*** Opening of Data for the task ***
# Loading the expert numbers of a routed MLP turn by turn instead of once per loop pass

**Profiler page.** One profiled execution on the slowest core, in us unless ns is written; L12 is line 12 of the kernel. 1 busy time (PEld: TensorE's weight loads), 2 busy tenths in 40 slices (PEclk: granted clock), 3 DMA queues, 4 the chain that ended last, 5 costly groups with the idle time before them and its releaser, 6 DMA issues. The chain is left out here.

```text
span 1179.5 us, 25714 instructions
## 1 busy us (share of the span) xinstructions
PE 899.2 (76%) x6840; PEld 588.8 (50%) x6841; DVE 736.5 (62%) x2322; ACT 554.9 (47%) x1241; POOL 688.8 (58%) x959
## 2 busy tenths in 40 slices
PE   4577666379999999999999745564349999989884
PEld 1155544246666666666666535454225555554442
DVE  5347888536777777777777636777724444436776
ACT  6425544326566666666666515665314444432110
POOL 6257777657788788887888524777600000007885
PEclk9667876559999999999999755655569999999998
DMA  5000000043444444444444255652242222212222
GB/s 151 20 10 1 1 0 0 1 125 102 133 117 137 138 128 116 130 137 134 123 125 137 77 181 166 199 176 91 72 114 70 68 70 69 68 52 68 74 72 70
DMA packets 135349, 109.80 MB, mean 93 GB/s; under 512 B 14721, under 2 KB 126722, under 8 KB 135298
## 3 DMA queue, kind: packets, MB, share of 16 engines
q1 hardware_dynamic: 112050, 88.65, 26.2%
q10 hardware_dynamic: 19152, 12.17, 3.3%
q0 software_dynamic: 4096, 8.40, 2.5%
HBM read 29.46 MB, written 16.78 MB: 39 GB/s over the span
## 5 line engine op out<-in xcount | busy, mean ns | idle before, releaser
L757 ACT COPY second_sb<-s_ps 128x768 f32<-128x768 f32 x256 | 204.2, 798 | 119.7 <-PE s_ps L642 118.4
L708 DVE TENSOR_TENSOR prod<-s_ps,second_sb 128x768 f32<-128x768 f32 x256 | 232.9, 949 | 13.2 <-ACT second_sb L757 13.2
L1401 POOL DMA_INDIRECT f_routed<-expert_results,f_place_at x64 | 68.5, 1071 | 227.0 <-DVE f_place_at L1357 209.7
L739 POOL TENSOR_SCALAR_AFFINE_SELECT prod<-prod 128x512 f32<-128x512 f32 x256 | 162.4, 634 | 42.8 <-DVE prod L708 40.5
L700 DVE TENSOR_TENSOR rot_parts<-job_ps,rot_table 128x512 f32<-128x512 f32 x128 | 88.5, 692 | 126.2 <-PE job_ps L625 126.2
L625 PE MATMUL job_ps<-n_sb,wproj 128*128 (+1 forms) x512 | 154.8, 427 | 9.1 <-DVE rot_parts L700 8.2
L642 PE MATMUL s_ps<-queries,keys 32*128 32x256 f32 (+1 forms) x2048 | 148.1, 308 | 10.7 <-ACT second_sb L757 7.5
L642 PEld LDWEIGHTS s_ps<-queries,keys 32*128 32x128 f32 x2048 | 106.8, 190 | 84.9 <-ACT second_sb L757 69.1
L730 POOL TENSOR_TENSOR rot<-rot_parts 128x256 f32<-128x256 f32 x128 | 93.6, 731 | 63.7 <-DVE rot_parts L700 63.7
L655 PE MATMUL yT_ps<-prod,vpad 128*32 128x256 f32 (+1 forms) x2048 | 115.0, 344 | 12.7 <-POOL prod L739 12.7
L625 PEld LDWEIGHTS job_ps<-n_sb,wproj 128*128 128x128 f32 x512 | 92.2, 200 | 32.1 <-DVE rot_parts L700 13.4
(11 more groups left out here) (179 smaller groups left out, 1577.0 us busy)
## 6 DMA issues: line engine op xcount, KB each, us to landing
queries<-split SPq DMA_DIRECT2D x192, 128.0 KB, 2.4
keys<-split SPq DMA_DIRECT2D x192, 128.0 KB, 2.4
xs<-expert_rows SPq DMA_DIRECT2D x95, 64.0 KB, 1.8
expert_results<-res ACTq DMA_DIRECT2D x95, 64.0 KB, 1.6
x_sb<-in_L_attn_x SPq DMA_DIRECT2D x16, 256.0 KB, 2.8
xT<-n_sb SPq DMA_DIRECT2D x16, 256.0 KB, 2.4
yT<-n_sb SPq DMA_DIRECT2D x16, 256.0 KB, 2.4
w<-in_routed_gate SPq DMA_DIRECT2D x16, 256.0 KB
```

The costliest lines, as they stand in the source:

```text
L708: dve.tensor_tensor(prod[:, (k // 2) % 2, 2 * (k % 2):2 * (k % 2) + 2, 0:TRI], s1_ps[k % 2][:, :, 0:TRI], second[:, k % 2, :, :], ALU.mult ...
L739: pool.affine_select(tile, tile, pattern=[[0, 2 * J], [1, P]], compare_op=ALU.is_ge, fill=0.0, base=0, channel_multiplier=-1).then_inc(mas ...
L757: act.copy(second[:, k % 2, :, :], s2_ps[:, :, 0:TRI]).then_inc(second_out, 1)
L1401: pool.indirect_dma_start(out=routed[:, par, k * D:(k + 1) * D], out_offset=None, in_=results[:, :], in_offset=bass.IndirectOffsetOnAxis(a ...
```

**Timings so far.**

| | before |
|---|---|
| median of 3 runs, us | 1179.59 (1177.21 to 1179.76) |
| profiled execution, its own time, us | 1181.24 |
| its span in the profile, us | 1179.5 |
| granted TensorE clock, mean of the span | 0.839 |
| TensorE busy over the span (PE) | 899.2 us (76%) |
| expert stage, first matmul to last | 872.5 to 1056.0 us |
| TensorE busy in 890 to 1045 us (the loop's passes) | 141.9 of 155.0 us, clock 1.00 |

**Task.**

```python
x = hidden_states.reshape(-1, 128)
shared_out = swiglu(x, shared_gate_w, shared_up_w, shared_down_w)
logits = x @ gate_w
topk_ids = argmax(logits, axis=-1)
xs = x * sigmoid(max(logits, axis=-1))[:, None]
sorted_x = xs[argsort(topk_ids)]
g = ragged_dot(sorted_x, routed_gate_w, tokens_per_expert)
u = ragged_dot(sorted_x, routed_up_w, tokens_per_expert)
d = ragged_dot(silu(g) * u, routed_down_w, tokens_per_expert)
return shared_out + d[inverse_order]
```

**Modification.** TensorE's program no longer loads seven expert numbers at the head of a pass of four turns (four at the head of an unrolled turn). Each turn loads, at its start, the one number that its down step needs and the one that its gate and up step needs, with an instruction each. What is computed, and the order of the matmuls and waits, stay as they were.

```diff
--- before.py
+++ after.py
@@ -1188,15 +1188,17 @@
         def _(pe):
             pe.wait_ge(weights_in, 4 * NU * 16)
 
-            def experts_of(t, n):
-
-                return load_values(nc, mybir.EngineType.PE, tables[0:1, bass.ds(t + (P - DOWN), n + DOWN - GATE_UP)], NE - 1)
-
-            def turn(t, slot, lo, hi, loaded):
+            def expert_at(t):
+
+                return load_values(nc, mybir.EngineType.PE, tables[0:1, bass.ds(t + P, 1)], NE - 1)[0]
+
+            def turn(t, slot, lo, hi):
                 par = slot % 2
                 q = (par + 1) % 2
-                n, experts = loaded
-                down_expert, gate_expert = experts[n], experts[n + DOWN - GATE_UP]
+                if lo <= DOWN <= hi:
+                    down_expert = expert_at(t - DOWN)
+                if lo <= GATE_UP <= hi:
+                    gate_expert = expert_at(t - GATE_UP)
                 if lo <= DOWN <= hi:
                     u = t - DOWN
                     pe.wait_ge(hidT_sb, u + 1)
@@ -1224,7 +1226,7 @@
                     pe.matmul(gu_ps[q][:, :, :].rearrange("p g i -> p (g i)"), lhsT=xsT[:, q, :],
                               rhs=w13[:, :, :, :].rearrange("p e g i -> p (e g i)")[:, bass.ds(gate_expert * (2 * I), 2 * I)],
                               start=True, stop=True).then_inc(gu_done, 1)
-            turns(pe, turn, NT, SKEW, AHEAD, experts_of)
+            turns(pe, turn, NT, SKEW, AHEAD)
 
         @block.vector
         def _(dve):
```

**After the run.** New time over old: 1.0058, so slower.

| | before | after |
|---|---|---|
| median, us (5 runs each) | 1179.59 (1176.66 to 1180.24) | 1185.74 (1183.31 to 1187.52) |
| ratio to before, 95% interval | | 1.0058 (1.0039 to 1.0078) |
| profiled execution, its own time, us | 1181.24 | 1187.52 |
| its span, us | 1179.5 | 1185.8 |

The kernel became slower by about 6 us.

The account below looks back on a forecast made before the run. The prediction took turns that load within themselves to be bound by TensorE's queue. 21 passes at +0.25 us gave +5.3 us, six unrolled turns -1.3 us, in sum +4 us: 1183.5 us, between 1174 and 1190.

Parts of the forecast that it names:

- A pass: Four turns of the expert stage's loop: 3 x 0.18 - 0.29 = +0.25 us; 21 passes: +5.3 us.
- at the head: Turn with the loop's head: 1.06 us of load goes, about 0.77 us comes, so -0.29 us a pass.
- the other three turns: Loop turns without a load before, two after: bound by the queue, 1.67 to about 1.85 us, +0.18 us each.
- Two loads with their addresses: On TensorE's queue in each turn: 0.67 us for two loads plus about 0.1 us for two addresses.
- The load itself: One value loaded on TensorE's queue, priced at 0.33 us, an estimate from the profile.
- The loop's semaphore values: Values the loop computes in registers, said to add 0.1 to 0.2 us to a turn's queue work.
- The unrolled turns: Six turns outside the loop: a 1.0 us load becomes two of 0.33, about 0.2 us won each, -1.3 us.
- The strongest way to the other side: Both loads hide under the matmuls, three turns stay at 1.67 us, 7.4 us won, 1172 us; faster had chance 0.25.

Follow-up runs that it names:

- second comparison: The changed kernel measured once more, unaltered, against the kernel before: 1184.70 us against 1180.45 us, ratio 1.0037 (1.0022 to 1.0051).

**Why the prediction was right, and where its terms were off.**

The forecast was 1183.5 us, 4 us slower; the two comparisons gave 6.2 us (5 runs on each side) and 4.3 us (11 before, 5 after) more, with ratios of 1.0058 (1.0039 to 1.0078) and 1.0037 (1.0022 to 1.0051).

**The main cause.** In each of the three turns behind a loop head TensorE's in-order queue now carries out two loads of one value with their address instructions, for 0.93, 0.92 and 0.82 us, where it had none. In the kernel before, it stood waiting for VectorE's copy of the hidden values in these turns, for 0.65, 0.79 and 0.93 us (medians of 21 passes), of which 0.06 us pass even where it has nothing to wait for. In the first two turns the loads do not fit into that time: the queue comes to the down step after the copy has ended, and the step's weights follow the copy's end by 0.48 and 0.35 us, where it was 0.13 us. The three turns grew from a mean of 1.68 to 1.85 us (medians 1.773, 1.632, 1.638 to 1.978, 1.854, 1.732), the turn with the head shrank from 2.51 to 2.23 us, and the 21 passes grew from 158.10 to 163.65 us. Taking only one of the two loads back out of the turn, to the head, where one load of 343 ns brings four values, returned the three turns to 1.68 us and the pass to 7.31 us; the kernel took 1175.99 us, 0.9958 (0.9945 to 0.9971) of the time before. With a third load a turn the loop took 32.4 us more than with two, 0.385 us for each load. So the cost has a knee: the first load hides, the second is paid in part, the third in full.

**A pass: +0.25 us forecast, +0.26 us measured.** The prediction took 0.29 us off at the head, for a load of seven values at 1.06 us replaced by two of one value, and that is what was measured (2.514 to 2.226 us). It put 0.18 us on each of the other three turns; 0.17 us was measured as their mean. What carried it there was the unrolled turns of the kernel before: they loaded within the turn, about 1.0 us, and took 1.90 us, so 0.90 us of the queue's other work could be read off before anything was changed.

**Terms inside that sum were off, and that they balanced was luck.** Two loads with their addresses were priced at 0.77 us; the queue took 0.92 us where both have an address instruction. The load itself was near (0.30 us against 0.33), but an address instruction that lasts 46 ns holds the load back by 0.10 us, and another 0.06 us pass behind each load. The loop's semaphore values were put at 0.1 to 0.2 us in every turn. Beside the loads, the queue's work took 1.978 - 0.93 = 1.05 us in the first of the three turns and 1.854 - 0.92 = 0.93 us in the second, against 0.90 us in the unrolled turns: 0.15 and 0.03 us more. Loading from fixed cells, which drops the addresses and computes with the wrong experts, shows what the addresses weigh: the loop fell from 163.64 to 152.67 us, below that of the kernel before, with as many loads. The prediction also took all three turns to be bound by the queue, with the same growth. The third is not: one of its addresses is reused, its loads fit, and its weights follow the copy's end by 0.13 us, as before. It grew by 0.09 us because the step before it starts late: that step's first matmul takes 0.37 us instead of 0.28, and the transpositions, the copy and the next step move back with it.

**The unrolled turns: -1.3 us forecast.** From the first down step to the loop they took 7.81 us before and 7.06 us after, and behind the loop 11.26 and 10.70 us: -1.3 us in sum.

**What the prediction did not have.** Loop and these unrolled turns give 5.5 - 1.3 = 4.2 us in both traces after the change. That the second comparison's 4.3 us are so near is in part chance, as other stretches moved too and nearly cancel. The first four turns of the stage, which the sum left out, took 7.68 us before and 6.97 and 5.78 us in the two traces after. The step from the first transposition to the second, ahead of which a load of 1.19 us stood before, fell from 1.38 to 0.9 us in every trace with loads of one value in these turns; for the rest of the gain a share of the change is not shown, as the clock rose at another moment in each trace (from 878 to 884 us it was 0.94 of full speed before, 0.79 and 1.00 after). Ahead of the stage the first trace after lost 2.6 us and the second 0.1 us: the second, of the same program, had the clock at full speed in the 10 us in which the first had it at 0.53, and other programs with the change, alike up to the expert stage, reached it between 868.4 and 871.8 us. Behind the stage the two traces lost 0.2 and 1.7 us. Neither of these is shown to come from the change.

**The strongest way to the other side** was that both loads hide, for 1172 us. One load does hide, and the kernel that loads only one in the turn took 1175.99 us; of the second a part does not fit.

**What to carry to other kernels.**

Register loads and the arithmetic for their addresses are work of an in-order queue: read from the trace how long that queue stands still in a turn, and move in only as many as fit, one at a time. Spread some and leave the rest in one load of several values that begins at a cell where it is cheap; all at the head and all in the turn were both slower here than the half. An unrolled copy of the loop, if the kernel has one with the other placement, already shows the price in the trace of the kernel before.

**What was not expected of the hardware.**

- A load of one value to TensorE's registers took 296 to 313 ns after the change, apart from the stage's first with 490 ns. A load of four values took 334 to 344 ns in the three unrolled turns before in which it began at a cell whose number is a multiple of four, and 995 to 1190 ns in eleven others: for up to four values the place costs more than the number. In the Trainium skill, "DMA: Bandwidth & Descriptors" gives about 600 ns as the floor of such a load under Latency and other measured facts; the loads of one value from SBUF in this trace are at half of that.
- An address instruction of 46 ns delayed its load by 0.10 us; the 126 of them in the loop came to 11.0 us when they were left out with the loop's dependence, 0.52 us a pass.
*** Close of Data for the task ***
**Your assignment**
Your answer should be every line above that contains the word "profiled".

**Answer to this exercise**
**Profiler page.** One profiled execution on the slowest core, in us unless ns is written; L12 is line 12 of the kernel. 1 busy time (PEld: TensorE's weight loads), 2 busy tenths in 40 slices (PEclk: granted clock), 3 DMA queues, 4 the chain that ended last, 5 costly groups with the idle time before them and its releaser, 6 DMA issues. The chain is left out here.
| profiled execution, its own time, us | 1181.24 |
| profiled execution, its own time, us | 1181.24 | 1187.52 |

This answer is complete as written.